The giant-impact hypothesis, sometimes called the Big Splash, or the Theia Impact suggests that the Moon formed out of the debris left over from a collision between Earth and an astronomical body the size of Mars, approximately 4.5 billion years ago, in the Hadean eon; about 20 to 100 million years after the solar system coalesced. The colliding body is sometimes called Theia, from the name of the mythical Greek Titan who was the mother of Selene, the goddess of the Moon. Analysis of lunar rocks, published in 2016, suggests that the impact may have been a direct hit, causing a thorough mixing of both parent bodies.

As of 2001 the giant-impact hypothesis is the favoured scientific hypothesis for the formation of the Moon. Supporting evidence includes:

• Earth's spin and the Moon's orbit have similar orientations.

• Moon samples indicate that the Moon once had a molten surface.

• The Moon has a relatively small iron core.

• The Moon has a lower density than Earth.

• Evidence exists of similar collisions in other star systems (that result in debris disks).

• Giant collisions are consistent with the leading theories of the formation of the solar system.

• The stable-isotope ratios of lunar and terrestrial rock are identical, implying a common origin.

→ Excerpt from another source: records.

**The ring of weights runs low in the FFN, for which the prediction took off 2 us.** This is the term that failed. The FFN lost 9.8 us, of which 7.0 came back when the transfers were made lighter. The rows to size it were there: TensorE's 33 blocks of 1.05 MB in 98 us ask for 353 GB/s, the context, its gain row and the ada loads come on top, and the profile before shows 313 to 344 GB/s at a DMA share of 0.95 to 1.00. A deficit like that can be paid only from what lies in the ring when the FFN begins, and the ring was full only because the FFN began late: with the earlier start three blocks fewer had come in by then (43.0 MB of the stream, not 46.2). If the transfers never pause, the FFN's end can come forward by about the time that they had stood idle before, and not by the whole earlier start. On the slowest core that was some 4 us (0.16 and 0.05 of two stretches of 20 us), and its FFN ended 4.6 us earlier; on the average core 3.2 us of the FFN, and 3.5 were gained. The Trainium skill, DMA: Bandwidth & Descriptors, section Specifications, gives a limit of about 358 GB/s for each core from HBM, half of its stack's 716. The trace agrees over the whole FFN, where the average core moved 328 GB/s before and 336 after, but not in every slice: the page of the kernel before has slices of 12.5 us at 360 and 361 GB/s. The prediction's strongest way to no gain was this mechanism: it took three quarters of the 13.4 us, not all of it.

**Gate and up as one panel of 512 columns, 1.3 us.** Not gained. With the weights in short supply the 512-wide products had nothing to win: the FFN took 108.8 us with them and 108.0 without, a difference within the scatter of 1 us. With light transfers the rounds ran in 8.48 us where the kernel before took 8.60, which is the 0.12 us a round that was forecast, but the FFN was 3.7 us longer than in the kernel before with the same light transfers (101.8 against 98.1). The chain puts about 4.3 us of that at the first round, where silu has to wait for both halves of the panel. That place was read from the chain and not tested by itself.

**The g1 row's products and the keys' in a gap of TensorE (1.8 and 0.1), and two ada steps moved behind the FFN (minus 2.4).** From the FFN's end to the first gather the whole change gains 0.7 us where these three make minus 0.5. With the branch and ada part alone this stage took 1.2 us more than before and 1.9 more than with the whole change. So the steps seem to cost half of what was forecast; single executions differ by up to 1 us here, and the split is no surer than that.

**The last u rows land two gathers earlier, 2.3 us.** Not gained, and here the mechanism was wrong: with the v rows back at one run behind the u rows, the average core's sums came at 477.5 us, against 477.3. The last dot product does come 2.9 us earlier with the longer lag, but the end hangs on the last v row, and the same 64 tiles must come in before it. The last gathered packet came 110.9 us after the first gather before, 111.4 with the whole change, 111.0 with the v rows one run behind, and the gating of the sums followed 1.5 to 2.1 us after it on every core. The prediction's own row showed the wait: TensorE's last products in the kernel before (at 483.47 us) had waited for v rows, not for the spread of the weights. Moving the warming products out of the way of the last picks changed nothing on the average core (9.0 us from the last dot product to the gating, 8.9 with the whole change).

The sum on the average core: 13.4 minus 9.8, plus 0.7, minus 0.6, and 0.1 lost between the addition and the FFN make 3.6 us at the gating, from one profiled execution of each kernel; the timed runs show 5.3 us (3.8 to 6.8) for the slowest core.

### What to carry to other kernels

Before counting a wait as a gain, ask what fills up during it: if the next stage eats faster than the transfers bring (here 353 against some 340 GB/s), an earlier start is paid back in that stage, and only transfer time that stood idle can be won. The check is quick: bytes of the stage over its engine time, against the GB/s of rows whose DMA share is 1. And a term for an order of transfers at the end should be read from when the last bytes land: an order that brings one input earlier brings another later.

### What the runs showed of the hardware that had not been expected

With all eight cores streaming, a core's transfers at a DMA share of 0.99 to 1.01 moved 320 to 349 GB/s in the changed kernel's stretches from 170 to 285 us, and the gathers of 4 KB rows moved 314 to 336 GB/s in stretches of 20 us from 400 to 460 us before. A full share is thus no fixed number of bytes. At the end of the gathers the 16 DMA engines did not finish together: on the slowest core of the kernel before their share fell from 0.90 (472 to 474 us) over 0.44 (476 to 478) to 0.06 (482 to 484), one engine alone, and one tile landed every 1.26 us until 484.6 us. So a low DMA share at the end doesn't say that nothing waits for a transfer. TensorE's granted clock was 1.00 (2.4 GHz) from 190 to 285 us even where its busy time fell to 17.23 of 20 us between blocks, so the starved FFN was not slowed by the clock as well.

There remain several questions concerning the best current models of the giant-impact hypothesis, however. The energy of such a giant impact is predicted to have heated Earth to produce a global "ocean" of magma, and evidence of the resultant planetary differentiation of the heavier material sinking into Earth's mantle has been documented. However, as of 2015 there is no self-consistent model that starts with the giant-impact event and follows the evolution of the debris into a single moon. Other remaining questions include when the Moon lost its share of volatile elements and why Venus—which experienced giant impacts during its formation—does not host a similar moon.

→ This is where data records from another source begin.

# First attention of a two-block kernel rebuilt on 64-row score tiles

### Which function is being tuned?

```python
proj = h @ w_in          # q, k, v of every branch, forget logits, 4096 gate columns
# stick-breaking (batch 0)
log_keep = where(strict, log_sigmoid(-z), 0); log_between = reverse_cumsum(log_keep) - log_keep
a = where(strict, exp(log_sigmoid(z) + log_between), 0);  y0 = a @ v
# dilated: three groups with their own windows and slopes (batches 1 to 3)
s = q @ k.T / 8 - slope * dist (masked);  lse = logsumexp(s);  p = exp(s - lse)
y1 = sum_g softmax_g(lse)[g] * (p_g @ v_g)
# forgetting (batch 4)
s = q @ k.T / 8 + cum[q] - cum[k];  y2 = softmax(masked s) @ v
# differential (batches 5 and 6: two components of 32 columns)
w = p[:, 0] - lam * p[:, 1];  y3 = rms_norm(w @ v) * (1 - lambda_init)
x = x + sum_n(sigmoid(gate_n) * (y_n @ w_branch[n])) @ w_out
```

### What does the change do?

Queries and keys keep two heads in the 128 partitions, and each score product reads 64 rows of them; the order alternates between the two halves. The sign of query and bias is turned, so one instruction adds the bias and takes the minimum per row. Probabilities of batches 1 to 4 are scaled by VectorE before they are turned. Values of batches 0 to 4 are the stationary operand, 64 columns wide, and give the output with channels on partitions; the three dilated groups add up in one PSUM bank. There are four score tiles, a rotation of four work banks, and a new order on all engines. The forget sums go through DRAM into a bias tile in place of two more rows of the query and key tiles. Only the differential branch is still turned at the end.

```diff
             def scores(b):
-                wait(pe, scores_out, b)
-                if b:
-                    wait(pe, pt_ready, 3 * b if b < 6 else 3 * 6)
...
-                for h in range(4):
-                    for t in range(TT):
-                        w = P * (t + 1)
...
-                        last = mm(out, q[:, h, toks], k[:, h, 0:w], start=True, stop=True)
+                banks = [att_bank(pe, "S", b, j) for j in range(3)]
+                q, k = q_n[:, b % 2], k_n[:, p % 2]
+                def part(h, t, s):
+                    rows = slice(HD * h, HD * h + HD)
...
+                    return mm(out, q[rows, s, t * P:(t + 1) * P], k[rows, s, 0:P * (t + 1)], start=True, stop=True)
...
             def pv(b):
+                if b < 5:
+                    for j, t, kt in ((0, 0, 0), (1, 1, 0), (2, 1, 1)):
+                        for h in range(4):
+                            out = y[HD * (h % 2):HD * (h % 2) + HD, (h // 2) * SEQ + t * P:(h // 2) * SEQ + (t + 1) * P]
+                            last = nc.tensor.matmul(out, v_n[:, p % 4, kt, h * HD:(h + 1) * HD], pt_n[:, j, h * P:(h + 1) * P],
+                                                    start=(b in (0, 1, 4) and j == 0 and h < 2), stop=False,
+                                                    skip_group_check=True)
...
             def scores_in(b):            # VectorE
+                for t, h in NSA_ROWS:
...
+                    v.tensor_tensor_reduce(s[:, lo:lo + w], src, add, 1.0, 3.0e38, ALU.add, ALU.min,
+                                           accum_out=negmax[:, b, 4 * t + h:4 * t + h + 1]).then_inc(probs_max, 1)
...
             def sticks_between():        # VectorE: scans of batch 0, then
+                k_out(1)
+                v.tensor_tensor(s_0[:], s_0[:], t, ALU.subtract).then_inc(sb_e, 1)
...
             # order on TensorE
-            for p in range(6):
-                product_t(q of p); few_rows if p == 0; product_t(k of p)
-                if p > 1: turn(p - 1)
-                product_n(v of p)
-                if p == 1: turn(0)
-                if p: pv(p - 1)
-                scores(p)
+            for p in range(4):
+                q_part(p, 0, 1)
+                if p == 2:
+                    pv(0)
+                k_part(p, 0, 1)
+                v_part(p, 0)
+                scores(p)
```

Indirect evidence for the giant impact scenario comes from rocks collected during the Apollo Moon landings, which show oxygen isotope ratios nearly identical to those of Earth. The highly anorthositic composition of the lunar crust, as well as the existence of KREEP-rich samples, suggest that a large portion of the Moon once was molten; and a giant impact scenario could easily have supplied the energy needed to form such a magma ocean. Several lines of evidence show that if the Moon has an iron-rich core, it must be a small one. In particular, the mean density, moment of inertia, rotational signature, and magnetic induction response of the Moon all suggest that the radius of its core is less than about 25% the radius of the Moon, in contrast to about 50% for most of the other terrestrial bodies. Appropriate impact conditions satisfying the angular momentum constraints of the Earth–Moon system yield a Moon formed mostly from the mantles of the Earth and the impactor, while the core of the impactor accretes to the Earth.

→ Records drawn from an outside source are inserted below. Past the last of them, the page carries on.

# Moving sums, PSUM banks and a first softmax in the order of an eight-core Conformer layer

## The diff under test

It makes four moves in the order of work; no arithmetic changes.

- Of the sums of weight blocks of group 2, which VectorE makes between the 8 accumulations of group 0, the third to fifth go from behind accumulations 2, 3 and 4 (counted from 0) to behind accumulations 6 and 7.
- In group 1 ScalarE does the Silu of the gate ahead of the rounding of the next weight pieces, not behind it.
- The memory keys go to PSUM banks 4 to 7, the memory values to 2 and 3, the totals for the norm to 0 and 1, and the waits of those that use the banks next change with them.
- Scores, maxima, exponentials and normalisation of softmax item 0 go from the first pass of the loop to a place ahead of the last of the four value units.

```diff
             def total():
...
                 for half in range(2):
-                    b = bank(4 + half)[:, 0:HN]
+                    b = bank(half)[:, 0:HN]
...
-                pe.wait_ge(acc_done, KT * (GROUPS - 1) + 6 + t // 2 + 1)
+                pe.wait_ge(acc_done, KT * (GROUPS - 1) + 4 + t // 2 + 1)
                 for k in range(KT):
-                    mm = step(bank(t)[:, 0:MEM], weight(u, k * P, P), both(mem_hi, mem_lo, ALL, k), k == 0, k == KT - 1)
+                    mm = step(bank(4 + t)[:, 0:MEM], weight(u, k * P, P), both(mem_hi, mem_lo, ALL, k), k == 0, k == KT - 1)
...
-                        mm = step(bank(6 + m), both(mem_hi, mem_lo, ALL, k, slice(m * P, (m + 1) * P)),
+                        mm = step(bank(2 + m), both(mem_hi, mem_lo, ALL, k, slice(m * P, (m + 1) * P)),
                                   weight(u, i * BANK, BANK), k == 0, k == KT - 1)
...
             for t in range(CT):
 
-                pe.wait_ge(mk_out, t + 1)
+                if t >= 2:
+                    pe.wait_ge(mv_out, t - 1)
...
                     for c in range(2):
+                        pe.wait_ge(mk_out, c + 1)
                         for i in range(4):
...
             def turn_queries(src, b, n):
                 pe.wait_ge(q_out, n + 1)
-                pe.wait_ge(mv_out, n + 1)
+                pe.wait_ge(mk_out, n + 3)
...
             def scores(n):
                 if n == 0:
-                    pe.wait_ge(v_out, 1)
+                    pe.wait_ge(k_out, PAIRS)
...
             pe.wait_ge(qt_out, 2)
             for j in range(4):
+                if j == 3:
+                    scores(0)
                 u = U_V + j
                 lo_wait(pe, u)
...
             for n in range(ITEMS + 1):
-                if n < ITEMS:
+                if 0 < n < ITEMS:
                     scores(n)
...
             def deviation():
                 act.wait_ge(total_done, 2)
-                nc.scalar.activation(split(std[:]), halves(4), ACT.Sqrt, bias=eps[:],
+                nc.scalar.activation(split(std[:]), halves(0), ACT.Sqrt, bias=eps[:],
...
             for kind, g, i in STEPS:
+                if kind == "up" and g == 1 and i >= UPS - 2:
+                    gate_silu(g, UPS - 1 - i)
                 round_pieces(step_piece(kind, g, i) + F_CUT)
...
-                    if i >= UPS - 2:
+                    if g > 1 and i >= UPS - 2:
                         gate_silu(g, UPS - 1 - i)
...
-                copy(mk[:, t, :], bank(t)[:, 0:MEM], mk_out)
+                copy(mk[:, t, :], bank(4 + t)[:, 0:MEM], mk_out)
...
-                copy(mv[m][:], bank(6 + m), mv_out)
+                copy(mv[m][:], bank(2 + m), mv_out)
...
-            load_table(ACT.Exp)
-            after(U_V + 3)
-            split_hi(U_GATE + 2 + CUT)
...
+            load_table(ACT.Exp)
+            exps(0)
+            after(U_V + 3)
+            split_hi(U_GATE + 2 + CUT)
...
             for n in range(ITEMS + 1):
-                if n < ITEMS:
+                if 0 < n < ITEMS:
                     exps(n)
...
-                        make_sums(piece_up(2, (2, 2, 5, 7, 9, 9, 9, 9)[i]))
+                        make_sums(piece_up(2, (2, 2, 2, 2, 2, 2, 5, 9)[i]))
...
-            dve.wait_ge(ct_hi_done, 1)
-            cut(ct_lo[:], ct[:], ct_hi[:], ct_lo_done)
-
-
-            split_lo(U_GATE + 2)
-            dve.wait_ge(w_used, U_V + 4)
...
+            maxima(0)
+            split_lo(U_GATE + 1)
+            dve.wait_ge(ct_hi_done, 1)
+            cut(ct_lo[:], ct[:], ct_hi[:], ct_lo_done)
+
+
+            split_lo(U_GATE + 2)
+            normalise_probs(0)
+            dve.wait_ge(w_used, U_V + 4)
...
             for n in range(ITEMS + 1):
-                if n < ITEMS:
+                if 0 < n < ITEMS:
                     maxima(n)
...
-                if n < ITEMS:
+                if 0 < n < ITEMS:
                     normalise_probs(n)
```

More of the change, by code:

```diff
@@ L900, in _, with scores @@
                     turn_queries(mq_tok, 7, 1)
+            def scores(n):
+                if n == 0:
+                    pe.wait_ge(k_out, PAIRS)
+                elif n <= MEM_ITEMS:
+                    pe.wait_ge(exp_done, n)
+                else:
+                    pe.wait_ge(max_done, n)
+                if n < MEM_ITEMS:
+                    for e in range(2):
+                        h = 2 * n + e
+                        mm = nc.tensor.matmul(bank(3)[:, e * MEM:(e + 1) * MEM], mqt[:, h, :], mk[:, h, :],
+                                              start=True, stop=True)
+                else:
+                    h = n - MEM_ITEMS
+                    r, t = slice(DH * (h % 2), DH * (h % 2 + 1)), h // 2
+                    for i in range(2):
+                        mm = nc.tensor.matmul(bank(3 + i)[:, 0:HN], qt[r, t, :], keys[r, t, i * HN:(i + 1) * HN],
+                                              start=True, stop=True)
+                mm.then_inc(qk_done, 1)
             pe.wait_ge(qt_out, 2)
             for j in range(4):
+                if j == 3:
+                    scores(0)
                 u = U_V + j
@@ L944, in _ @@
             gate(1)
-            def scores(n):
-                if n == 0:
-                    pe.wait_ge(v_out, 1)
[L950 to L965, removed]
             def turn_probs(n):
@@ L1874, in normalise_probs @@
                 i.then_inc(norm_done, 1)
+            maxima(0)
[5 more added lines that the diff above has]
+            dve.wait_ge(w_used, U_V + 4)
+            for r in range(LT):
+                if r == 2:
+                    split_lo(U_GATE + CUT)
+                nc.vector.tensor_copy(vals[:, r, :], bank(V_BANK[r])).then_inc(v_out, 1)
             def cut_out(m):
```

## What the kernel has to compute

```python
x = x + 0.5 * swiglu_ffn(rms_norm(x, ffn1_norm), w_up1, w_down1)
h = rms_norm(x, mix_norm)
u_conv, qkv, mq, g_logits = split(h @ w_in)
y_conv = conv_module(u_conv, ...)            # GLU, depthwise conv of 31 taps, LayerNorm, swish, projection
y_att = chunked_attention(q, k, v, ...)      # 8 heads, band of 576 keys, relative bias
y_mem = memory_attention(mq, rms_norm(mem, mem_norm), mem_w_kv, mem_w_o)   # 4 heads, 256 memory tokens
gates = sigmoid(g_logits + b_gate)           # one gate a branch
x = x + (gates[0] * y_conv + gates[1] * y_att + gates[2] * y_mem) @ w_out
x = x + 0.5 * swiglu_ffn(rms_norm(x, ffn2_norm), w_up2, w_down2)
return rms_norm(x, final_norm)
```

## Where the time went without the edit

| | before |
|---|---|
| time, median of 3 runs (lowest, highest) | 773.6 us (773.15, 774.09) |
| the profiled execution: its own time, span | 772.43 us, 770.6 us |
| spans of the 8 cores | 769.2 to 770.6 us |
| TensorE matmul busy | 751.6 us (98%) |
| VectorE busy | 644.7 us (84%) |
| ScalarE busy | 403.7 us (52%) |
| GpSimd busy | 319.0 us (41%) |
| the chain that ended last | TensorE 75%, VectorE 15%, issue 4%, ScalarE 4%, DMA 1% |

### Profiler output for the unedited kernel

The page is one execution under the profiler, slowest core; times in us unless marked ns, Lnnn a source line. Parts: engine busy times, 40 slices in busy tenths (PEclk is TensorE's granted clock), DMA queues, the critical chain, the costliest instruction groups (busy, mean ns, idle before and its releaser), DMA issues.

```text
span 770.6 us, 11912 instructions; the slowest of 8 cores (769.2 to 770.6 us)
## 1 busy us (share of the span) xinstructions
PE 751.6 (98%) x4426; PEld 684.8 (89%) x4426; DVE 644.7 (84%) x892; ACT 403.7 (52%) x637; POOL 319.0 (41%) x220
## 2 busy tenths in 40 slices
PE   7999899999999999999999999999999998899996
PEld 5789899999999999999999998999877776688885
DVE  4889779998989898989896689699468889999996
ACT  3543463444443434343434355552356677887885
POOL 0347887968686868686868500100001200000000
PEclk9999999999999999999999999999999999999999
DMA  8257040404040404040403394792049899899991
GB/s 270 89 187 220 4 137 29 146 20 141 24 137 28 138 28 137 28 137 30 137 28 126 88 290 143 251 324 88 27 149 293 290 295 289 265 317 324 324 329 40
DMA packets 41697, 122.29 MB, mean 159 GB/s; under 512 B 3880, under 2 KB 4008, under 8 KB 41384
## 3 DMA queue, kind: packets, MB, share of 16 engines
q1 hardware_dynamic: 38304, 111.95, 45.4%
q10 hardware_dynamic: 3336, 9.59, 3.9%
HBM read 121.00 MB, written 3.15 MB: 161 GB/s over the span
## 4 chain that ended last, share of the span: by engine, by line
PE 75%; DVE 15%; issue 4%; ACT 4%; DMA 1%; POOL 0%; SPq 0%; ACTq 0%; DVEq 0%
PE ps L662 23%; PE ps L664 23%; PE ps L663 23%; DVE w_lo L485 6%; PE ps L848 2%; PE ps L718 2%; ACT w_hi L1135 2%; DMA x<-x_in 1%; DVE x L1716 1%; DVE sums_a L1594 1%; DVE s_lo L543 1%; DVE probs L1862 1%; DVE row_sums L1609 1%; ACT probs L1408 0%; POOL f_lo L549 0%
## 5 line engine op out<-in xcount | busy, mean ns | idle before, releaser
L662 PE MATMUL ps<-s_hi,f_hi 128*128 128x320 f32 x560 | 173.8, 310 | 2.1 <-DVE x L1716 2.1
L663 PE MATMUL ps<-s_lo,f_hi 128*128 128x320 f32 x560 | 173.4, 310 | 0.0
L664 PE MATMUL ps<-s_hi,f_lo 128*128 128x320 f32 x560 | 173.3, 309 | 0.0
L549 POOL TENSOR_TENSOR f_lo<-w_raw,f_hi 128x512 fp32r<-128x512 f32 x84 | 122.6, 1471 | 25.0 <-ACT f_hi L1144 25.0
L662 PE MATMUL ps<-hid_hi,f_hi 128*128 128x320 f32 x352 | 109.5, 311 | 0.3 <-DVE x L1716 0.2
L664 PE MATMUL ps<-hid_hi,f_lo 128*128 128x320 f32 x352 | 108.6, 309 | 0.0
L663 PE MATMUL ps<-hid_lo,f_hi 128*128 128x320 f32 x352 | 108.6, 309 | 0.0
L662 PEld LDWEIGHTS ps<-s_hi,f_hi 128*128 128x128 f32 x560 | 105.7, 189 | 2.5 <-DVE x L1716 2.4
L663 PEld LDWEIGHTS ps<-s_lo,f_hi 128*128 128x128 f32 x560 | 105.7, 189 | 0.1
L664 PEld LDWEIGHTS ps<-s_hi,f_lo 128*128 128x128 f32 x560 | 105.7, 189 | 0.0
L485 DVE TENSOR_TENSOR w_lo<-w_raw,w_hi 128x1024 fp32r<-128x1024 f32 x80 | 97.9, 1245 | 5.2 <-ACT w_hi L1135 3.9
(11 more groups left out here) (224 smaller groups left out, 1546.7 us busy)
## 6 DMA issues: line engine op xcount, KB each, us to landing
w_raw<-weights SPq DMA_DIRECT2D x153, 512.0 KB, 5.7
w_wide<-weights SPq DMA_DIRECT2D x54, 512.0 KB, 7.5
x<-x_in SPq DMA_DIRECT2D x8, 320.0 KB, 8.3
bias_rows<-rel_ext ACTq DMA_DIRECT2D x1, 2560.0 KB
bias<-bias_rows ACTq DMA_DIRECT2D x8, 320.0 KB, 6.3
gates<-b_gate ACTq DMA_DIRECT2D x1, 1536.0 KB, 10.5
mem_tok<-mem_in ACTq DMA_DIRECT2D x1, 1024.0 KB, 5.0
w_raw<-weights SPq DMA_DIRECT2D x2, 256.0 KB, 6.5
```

Comparison of the zinc isotopic composition of Lunar samples with that of Earth and Mars rocks provides further evidence for the impact hypothesis. Zinc is strongly fractionated when volatilized in planetary rocks, but not during normal igneous processes, so zinc abundance and isotopic composition can distinguish the two geological processes. Moon rocks contain more heavy isotopes of zinc, and overall less zinc, than corresponding igneous Earth or Mars rocks, which is consistent with zinc being depleted from the Moon through evaporation, as expected for the giant impact origin.

Collisions between ejecta escaping Earth's gravity and asteroids would have left impact heating signatures in stony meteorites; analysis based on assuming the existence of this effect has been used to date the impact event to 4.47 billion years ago, in agreement with the date obtained by other means.

Warm silica-rich dust and abundant SiO gas, products of high velocity (> 10 km/s) impacts between rocky bodies, have been detected by the Spitzer Space Telescope around the nearby (29 pc distant) young (~12 My old) star HD172555 in the Beta Pictoris moving group. A belt of warm dust in a zone between 0.25AU and 2AU from the young star HD 23514 in the Pleiades cluster appears similar to the predicted results of Theia's collision with the embryonic Earth, and has been interpreted as the result of planet-sized objects colliding with each other. A similar belt of warm dust was detected around the star BD +20°307 (HIP 8920, SAO 75016).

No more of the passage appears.